Brothers No More, William F. Buckley, Doubleday, 1995

Mr. Buckley has, in essence, provided us with a morality study, by contrasting the lives of two men, from their war experience onward as they meet together the, perhaps typical, experiences of life, and react to them, sharing some, as close friends will.
Henry and Danny are identical in most respects, the same age, of similar background and temperament, but opposites in others. According to my explication of the spiritual significance of sexuality, Henry is more masculine and Danny is more feminine. For Henry, therefore, morality is a much more serious matter than for Danny. On the other hand, one's persona is a much more serious matter for Danny than for Henry. So, conflict is inevitable, especially in the more difficult events of their lives, viewed from the perspective of morality.
In the opening scene, Danny rescues Henry from a potentially disastrous event seeming to indicate which is the more courageous. We soon discover, however, that this is a superficial judgment, as such judgments are so often, and that, as life unfolds, it becomes ever more clear that the opposite is actually the case. Danny descends from a famous American family and Mr. Buckley induces us to wonder if he intends to suggest that that is one of the sources of Danny's failures of judgment. The prominent family is a political one and perhaps the most significant one of the twentieth century. Most conservatives will find no difficulty in guessing and agreeing that Mr. Buckley holds this family responsible to some extent for some of the most glaring problems of late twentieth century America. I would say this is an incorrect conclusion however. This politician was reacting to grander realities and, were he not elected, another politician would have found himself constrained to do much the same. Look at the liberal policies Mr. Reagan imposed, or if not him, what about Nixon. No, the times define the policies, by and large, while the actual politicians try to put the right spin on things.
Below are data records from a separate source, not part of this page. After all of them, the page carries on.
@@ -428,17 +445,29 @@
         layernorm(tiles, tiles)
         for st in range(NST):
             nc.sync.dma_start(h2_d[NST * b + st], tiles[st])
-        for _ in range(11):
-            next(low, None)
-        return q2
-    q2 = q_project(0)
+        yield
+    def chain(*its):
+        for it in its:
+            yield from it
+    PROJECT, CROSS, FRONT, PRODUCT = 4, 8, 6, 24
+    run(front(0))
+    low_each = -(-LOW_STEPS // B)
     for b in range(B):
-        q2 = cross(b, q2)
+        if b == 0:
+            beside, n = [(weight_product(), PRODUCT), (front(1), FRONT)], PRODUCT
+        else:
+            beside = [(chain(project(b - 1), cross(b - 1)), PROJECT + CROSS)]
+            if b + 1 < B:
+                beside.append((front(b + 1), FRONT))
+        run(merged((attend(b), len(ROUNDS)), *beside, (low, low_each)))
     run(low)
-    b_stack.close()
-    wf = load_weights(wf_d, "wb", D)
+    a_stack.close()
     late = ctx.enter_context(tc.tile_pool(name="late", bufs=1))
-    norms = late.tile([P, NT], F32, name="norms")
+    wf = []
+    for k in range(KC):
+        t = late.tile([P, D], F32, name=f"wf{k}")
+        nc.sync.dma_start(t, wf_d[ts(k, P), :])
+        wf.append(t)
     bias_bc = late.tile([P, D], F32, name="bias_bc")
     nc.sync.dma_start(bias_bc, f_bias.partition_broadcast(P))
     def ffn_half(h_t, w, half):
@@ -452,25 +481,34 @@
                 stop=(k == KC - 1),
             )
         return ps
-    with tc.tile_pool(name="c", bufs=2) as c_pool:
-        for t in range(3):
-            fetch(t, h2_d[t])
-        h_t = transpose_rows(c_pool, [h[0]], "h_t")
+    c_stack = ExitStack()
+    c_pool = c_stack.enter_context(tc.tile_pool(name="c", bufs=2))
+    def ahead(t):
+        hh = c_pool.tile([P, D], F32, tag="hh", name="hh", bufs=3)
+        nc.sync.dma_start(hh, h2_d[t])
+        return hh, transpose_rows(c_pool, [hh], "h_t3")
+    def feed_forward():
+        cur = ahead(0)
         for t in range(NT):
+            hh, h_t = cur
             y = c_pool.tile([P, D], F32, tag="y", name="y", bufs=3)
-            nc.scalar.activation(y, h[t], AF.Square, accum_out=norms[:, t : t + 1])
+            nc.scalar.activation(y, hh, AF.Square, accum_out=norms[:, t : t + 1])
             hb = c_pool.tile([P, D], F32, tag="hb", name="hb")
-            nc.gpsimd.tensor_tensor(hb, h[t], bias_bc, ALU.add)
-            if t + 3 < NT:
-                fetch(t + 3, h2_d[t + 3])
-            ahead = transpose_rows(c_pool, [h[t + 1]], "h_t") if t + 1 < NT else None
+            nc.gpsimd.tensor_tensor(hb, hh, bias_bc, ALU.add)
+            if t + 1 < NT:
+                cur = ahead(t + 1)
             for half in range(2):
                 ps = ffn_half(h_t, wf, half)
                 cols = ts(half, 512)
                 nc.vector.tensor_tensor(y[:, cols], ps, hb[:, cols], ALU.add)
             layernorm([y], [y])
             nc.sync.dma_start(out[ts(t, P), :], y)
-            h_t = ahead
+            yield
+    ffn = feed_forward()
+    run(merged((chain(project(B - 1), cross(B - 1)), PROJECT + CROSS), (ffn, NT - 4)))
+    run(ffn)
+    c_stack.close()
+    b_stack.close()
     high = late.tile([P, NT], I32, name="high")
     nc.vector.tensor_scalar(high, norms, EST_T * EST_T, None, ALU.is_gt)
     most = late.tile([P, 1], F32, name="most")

Not to put too fine a point on it, one is driven to wonder if Mr. Buckley is providing some irony in imagining this family's heirs to be suffering most grievously from the exact policies that that politician imposed. It has a nice poetic ring to it, but it seems unlikely. In fact it would be hubristic to imagine humans to have such power. And this is precisely what is gained by understanding the ideological spectrum. Just what the limits of human power are. Most humans lack any means of understanding these limits, because they cannot see the forces at work and make the unwarranted assumption that, if the forces cannot be seen, it must be humans at work. Personally, I use the generalization that if the forces controlling human events aren't to be found emanating from humans, one must take it to be God's work. Thus, since no rational explanation can be given for why wars start, one must say that it is God's work.
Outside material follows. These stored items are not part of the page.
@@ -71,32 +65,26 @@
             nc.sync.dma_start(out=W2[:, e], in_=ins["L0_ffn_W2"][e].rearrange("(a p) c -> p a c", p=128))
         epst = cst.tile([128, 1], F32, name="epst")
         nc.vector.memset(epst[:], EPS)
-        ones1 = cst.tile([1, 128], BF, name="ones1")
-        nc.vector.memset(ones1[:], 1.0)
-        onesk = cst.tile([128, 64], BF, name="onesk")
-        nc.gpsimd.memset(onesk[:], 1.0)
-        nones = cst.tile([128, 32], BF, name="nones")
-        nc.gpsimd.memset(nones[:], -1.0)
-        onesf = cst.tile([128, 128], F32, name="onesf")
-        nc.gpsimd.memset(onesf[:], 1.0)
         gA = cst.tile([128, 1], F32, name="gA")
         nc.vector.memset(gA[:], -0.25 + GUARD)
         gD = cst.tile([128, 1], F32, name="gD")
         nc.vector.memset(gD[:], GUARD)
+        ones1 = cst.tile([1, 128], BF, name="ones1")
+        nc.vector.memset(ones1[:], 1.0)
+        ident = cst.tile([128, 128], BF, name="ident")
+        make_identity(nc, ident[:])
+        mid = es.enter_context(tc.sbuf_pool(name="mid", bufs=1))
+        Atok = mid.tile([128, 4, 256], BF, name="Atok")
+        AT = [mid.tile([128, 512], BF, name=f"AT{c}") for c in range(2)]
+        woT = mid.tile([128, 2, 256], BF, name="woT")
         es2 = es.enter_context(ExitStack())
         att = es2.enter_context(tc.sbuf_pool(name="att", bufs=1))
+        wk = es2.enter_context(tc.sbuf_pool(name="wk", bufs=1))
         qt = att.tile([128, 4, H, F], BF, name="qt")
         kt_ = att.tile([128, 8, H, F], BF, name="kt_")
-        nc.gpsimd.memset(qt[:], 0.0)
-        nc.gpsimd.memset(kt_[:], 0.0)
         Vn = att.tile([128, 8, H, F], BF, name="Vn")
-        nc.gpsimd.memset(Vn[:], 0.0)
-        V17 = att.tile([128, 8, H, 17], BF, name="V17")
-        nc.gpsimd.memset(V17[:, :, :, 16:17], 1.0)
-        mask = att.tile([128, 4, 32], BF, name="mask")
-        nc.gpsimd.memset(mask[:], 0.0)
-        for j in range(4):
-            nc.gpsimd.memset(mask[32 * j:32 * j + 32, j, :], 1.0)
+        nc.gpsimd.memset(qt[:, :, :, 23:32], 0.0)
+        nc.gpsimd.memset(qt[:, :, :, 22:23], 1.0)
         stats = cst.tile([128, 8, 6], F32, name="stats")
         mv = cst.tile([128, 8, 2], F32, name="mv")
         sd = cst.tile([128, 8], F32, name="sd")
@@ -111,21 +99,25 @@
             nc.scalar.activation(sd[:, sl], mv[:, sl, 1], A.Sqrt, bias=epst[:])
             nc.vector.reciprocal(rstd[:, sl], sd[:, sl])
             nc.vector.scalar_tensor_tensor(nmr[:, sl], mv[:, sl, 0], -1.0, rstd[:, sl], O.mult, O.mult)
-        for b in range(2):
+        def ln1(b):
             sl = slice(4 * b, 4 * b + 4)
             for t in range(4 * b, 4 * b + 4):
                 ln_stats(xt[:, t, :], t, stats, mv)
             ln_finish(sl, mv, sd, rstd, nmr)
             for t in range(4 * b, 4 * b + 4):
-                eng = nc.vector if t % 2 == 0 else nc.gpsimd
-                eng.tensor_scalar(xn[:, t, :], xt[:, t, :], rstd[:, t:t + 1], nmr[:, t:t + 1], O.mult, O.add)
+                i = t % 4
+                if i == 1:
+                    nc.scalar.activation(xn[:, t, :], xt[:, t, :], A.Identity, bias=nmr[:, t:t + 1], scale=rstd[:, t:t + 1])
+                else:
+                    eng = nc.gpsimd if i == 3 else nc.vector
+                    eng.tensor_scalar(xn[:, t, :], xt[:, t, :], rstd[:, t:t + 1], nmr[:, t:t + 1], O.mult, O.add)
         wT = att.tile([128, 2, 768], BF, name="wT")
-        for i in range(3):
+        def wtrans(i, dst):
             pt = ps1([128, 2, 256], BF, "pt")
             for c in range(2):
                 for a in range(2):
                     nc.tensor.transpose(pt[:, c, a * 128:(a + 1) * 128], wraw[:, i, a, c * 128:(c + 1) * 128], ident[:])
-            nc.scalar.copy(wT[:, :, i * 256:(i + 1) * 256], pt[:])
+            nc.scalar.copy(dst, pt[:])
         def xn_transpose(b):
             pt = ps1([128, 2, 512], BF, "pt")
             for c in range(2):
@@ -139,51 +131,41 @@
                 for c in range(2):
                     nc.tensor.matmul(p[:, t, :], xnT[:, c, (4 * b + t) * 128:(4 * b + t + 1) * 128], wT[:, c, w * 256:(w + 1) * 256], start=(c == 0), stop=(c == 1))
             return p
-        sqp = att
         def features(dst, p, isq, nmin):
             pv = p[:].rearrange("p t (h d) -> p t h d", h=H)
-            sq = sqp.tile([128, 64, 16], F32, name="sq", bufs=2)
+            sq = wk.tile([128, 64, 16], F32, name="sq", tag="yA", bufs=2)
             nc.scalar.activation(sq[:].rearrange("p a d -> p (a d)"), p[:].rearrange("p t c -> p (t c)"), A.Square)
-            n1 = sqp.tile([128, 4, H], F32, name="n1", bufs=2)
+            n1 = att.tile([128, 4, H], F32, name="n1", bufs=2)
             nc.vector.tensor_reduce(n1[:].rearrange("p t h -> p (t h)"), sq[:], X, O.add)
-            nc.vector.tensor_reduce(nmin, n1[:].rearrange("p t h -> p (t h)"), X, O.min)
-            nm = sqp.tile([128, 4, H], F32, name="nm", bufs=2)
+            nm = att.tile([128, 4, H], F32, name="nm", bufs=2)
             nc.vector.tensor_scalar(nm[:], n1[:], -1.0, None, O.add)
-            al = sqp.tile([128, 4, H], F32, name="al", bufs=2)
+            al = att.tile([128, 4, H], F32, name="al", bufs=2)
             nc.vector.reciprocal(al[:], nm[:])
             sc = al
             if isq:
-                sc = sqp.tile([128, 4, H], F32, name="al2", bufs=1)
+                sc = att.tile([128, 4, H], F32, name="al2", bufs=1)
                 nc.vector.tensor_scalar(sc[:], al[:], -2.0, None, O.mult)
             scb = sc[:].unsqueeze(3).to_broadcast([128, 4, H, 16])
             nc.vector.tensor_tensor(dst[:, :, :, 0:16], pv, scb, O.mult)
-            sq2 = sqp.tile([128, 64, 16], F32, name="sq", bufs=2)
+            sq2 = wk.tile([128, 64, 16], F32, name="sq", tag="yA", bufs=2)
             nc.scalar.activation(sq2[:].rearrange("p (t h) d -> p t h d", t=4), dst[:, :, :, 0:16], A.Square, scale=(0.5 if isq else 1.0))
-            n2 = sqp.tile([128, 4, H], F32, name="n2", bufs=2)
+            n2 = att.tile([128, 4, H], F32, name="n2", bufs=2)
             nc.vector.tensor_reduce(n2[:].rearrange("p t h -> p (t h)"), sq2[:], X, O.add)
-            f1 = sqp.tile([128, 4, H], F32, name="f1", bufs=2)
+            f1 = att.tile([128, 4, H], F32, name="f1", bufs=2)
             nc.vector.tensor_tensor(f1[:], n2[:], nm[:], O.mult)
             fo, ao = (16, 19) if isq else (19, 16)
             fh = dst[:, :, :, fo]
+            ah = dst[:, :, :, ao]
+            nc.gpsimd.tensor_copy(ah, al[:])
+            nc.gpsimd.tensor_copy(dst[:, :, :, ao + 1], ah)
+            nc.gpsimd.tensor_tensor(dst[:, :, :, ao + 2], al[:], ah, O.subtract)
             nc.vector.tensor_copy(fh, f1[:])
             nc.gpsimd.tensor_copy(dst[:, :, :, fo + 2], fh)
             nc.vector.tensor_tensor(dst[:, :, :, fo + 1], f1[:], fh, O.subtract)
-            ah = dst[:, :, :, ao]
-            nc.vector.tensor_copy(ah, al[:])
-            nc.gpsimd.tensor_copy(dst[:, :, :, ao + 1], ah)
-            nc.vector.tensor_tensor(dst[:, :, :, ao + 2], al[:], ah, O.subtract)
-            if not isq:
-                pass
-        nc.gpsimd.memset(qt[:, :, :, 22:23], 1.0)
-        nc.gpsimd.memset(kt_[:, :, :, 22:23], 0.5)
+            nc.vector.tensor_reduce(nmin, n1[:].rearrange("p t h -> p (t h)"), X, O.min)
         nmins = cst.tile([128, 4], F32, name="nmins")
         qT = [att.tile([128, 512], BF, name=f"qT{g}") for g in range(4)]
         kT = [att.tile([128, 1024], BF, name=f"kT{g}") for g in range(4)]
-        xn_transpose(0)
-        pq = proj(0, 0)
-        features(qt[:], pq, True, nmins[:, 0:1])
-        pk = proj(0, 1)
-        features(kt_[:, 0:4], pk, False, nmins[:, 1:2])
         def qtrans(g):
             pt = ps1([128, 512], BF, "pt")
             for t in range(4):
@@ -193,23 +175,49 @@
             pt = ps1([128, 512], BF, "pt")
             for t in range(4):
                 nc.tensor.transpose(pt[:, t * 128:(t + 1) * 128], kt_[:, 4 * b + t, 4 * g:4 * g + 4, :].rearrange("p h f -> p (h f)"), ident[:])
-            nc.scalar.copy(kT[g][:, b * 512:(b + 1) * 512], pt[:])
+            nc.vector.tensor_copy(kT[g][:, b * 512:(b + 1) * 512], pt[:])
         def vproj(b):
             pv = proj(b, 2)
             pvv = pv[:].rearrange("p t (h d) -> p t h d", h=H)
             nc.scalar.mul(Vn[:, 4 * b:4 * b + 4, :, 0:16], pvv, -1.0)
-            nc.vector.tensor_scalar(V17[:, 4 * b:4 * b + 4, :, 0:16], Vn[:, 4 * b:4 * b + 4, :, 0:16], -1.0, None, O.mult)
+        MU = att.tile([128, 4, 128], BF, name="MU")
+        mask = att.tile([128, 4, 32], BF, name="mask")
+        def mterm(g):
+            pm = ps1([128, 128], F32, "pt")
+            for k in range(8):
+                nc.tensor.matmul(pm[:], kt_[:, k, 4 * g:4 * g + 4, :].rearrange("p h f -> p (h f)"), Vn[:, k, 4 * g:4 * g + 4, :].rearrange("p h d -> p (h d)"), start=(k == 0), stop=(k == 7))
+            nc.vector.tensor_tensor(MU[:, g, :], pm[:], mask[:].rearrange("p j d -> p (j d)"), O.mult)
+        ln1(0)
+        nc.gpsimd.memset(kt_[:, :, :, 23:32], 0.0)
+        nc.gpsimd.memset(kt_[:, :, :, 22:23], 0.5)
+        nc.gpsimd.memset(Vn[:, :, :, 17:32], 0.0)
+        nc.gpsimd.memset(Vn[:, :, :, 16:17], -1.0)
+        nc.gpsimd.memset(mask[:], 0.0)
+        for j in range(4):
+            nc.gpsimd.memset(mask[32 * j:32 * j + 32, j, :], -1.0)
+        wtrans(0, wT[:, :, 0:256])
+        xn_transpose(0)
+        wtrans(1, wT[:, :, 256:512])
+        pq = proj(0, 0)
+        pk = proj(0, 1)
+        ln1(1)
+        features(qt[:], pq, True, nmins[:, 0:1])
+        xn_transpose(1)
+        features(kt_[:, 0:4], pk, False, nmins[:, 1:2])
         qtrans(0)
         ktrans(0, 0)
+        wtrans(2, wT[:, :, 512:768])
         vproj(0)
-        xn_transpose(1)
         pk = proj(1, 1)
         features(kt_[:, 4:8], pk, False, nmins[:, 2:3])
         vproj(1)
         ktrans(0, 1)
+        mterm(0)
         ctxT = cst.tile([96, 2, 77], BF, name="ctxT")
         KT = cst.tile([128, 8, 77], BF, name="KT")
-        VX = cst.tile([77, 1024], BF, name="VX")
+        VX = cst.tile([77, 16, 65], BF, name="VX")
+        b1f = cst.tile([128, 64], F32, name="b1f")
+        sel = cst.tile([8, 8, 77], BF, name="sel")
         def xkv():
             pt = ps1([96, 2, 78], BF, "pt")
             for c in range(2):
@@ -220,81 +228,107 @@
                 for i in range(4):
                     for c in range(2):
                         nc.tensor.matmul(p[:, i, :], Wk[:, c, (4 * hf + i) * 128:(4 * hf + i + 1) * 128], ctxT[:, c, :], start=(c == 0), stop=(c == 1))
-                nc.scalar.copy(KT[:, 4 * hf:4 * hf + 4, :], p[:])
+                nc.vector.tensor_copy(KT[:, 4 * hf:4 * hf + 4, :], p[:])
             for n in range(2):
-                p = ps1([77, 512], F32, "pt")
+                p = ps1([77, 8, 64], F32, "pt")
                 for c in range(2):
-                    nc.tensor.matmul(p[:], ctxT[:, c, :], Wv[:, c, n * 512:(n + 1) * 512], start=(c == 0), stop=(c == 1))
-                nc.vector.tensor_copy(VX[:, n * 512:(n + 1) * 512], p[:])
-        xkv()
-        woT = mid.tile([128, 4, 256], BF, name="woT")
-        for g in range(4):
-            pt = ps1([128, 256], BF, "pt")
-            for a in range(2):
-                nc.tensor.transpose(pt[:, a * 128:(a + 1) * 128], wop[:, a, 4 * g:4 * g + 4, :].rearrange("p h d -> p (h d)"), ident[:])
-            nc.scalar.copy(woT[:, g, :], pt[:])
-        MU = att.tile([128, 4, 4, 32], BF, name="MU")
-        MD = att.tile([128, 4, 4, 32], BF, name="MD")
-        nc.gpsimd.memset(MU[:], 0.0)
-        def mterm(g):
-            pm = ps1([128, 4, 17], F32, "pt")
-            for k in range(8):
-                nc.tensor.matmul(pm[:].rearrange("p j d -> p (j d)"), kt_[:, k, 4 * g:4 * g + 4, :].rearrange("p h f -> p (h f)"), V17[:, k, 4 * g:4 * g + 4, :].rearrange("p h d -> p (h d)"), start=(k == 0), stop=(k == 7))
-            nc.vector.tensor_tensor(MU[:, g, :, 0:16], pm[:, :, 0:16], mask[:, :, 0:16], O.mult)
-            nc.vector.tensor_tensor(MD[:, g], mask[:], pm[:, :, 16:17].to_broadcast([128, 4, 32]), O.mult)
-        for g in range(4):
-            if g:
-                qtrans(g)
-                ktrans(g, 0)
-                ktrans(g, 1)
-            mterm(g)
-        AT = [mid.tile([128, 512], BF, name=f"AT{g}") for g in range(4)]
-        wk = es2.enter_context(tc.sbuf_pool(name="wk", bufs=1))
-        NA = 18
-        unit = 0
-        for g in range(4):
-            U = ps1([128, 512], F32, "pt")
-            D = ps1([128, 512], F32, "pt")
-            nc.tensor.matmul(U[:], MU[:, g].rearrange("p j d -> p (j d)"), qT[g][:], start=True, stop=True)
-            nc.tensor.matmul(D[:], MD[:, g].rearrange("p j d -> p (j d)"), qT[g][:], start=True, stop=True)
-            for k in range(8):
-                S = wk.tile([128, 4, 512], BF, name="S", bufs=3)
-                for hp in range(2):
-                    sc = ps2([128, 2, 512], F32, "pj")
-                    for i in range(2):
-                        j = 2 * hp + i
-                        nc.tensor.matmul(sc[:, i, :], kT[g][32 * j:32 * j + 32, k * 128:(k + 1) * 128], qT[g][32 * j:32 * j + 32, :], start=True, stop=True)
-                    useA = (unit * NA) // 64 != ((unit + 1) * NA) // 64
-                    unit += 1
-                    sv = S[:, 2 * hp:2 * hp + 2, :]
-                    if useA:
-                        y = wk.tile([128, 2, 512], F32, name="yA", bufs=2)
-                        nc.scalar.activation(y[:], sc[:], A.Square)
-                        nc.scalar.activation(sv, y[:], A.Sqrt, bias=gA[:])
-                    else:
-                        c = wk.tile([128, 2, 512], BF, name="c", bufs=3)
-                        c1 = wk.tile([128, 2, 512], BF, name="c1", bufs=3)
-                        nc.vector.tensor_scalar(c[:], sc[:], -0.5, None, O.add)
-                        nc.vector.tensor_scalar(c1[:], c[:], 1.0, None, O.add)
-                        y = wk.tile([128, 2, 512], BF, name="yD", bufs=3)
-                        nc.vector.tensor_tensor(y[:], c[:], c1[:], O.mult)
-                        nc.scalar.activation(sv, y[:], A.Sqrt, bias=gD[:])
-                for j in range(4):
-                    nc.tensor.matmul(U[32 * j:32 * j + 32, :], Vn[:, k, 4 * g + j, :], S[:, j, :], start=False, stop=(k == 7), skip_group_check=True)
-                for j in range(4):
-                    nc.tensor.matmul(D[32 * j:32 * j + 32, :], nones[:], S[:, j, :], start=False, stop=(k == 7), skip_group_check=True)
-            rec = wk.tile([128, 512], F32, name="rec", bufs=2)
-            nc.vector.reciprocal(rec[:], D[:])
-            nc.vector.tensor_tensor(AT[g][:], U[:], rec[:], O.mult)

The problem with this book, as with most books on the good versus evil problem is the subjectivity of it. Masculinism portrays evil as a horned and clawed beast when actually what is being referred to is more accurately portrayed as a woman. It, evil, is just what the western God isn't. This is most succinctly established when one discovers that the feminine goddess of the moon's name is Sin, and that name was appropriated and assigned to moral evil.
Actually, if one looks at the different forms of evil in the Mosaic law and searches for a generalization, he will find that anything that threatens a man's life in any kind of subtle way is so identified. So, the great good of western ideology is human life. The subjectivity of it is coming to bear in the form of overpopulation which must cause the society to reverse its values in order to deal with it, thus abortion and euthanasia become good, which will mean weakening western religion and calling into existence feminism. This analysis reverses the common notion that feminists cause feminism, and is far more accurate than that idea.
The piece de resistance of the book and our reason for reading it at all, is the manner in which justice makes itself felt in the feminist's life. That is what we call it, justice. In the feminist world of the Greek's, it was called fate or the gods. There is something undeniably satisfying about such denouements, we have a poetic sense that requires tending, and this does the job. Mr. Buckley demonstrates a keen sense of what is fitting here and presents it in a most satisfying manner. In fact, Mr. Buckley takes care to see that the scoundrel is brought to account for every crime we are aware of, even the one we are sure he managed to evade the penalty of.